Jiangnan Metropolitan Daily
- Native name: 江南都市报
- Publisher: Jiangnan Metropolitan News Agency
- Founded: April 1, 1994
- Language: Chinese
- Headquarters: Nanchang, Jiangxi
- OCLC number: 868912511
- Website: jnds.com.cn

= Jiangnan Metropolitan News =

Chinese newspaper

Jiangnan Metropolitan News or Jiangnan Dushibao (江南都市报), also known as Jiangnan Metropolitan Daily or Jiangnan Capital Post or Jiangnan City Daily or Jiangnan Metropolis Daily, is a simplified Chinese newspaper published in China. The newspaper is a comprehensive urban life newspaper sponsored by the Jiangxi Daily Agency (江西日报社).

Inaugurated on April 1, 1994, the predecessor of the paper was Ganjiang Folk News (赣江大众报), which was renamed Jiangnan Metropolitan News on August 1, 1997.
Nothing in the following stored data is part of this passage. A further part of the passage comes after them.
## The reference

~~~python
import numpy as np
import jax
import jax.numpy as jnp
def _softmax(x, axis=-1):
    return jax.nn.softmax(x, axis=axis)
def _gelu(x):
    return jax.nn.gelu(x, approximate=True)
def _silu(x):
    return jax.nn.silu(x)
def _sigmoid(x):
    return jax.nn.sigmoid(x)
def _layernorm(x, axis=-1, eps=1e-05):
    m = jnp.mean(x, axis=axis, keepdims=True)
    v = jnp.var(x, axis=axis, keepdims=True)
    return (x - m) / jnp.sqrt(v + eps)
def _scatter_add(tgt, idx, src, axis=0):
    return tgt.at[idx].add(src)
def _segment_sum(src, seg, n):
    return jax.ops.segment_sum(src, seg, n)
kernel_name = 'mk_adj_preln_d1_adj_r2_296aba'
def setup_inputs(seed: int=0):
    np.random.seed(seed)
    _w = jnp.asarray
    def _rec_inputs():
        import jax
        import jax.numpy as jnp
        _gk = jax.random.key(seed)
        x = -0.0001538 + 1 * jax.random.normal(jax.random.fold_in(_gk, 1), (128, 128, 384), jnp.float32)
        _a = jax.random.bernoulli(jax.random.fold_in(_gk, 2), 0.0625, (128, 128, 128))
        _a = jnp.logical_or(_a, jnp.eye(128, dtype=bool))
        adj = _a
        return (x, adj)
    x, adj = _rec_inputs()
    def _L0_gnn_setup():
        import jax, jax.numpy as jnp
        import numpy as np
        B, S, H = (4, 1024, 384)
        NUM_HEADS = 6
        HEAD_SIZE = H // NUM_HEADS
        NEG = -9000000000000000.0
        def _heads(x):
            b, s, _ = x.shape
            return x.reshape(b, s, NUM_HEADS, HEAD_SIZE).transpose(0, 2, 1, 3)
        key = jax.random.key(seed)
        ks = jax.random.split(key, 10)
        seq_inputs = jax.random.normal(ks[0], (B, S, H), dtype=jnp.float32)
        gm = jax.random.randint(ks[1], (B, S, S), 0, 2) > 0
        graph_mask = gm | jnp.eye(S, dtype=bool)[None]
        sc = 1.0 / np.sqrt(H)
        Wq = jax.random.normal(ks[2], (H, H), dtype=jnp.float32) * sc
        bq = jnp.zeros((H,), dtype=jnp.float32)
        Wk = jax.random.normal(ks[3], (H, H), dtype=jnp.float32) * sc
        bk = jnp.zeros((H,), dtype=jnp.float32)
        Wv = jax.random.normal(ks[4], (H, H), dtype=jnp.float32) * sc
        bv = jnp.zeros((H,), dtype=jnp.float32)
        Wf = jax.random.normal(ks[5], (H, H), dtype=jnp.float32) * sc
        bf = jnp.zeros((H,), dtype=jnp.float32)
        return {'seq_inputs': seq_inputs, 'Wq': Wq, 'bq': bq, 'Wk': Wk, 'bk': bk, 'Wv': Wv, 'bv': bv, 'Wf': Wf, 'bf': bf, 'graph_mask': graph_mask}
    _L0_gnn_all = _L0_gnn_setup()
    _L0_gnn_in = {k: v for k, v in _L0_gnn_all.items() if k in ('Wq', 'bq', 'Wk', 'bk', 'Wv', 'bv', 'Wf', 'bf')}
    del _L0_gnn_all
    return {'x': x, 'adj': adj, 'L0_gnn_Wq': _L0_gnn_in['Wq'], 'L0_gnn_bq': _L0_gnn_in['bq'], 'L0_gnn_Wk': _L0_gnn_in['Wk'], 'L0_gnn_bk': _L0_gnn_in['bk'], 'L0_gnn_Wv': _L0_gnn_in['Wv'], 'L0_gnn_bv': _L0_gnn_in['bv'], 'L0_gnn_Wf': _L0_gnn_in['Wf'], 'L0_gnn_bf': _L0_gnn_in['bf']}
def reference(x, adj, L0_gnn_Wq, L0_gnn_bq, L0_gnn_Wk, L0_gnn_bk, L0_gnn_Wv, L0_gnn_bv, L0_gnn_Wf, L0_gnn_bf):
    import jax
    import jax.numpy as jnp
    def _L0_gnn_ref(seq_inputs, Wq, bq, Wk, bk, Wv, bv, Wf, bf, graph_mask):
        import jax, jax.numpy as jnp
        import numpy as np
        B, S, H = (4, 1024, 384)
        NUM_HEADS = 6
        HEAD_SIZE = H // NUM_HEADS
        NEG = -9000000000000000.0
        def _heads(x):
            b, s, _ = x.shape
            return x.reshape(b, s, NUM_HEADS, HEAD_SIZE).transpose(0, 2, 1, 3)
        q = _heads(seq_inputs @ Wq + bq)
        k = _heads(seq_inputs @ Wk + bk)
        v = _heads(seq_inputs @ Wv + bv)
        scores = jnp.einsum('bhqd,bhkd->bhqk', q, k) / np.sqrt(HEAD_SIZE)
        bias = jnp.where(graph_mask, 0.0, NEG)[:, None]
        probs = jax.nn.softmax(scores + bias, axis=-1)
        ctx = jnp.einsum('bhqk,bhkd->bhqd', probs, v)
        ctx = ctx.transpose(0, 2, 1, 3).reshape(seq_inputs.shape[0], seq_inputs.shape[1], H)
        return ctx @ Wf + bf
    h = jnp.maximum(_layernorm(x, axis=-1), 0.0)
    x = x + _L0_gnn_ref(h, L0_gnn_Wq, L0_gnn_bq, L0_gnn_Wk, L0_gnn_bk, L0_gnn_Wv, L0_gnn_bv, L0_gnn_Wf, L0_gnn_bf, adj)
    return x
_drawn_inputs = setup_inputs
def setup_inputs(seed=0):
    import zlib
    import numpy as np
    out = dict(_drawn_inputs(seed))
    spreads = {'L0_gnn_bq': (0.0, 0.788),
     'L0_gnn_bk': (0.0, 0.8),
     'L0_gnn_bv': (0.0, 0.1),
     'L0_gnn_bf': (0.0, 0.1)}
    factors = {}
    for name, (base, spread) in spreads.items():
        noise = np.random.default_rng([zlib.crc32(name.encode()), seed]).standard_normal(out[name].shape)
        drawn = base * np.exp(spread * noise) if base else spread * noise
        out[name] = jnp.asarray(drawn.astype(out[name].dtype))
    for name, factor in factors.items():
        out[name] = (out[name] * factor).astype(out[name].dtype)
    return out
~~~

==Violated the Chinese government's censorship order==
On February 14, 2017, a knife attack occurred in Pishan County, Xinjiang. Only the Jiangnan Metropolitan News violated the Chinese government's censorship order and opened the news post function on this accident, allowing the outside to see the views of Chinese netizens on the attack. In response to this behavior, a researcher of China Department of Human Rights Watch argued that Chinese netizens attacked minority Uyghur Muslims without knowing the truth, and noted that China's internet censorship undermined its own goal.